Additionally, this method could be applied to the original example with a drop-down list or even a multiple-select box.
That is one small step toward security that removes the email addresses from the page. But it would require a working knowledge of perl to tweak the server-side script.
This also does a much larger and more significant improvement to security. If the recipient is in a hidden field, this tells a spammer that the backend script is accepting form input for the email address. You may think, "well they can only select it from the form, they can't change the adress," but this is not true. If I enter the following from the command line:
curl 'http://www.example.com/cgi-bin/public_mail.pl?recipient=spam@example.com,bulkemail@example.com'
I can send my spam list to this script without ever visiting the form. this is a simplified version of the problem, for it's really much worse than that.
The above method is one of the many ways to insure your programs only send to specified addresses, but you must also screen the input data as well - spammers can abuse **ANY** form field to hack a mailer script.

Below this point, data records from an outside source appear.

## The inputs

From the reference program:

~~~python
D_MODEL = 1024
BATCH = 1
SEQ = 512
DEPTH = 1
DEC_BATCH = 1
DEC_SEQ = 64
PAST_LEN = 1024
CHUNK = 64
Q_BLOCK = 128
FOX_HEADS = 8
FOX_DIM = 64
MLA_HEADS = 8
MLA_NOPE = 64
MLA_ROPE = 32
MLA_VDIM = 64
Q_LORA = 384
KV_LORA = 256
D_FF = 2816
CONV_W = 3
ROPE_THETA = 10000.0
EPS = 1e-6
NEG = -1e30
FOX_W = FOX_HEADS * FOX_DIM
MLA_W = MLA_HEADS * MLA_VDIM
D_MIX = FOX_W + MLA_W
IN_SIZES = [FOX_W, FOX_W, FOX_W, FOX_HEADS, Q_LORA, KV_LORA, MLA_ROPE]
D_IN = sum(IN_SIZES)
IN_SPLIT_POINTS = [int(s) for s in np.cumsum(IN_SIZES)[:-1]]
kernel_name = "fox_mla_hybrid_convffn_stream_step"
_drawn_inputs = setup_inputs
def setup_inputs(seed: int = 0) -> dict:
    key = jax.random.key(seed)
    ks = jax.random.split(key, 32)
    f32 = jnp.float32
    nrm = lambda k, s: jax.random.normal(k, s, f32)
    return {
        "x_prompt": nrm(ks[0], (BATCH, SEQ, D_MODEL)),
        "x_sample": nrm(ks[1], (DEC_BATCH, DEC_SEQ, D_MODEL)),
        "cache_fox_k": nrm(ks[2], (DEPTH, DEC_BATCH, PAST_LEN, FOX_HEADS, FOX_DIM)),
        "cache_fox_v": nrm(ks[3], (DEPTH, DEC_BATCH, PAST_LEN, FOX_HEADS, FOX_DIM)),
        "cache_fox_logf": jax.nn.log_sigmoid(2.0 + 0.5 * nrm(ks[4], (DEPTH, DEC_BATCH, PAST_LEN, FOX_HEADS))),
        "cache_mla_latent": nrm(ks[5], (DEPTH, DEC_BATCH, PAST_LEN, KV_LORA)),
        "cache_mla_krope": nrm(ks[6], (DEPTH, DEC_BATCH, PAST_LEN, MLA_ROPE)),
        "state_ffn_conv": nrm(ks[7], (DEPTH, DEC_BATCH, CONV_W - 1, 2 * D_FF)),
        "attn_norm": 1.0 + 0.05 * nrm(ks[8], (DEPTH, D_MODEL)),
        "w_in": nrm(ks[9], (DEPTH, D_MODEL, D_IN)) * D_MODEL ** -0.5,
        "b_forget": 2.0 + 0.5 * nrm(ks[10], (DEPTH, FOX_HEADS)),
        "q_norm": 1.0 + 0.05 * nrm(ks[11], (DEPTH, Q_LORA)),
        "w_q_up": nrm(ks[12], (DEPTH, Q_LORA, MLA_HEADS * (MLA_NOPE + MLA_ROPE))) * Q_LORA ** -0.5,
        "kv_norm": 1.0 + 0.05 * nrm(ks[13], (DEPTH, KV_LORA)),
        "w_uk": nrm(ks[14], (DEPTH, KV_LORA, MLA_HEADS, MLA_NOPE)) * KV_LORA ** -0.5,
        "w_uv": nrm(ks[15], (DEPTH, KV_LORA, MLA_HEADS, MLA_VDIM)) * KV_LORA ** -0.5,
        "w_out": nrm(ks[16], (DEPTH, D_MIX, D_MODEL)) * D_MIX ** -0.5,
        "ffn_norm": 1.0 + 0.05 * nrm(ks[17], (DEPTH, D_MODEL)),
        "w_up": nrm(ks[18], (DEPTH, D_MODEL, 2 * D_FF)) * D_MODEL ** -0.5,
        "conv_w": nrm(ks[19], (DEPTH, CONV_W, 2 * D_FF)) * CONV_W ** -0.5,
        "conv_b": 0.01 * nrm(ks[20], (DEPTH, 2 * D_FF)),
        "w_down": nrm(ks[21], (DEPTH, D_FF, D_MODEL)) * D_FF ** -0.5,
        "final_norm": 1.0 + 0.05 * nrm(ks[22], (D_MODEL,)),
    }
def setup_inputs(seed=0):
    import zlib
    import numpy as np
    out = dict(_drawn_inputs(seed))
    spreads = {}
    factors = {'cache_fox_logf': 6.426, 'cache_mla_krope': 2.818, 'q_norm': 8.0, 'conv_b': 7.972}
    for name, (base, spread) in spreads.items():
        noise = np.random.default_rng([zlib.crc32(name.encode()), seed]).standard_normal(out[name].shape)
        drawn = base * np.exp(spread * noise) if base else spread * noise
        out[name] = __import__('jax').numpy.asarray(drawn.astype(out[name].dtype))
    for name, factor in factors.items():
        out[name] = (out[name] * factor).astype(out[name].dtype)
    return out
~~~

I'd better stop there. :-)
http://www.example.com/cgi-bin/public_mail.pl?recipient=spam@example.com,bulkemail@example.com
One more safeguard you can add in server side script to minimize this type of attatcks, although as rocknbil said, its not 100% hack proof.
First add method="POST" to your form and then add following sub to your formmail.cgi script.
&checkspam;
sub checkspam {
my $hostpage = 'http://www.example.com/contact.htm';
if ($ENV{'REQUEST_METHOD'} eq 'GET') { print "Location: $hostpage\n\n"; exit; }
}
Everytime it checks for a GET request and redirect it to the HTML page, hence blocking such type of direct requests.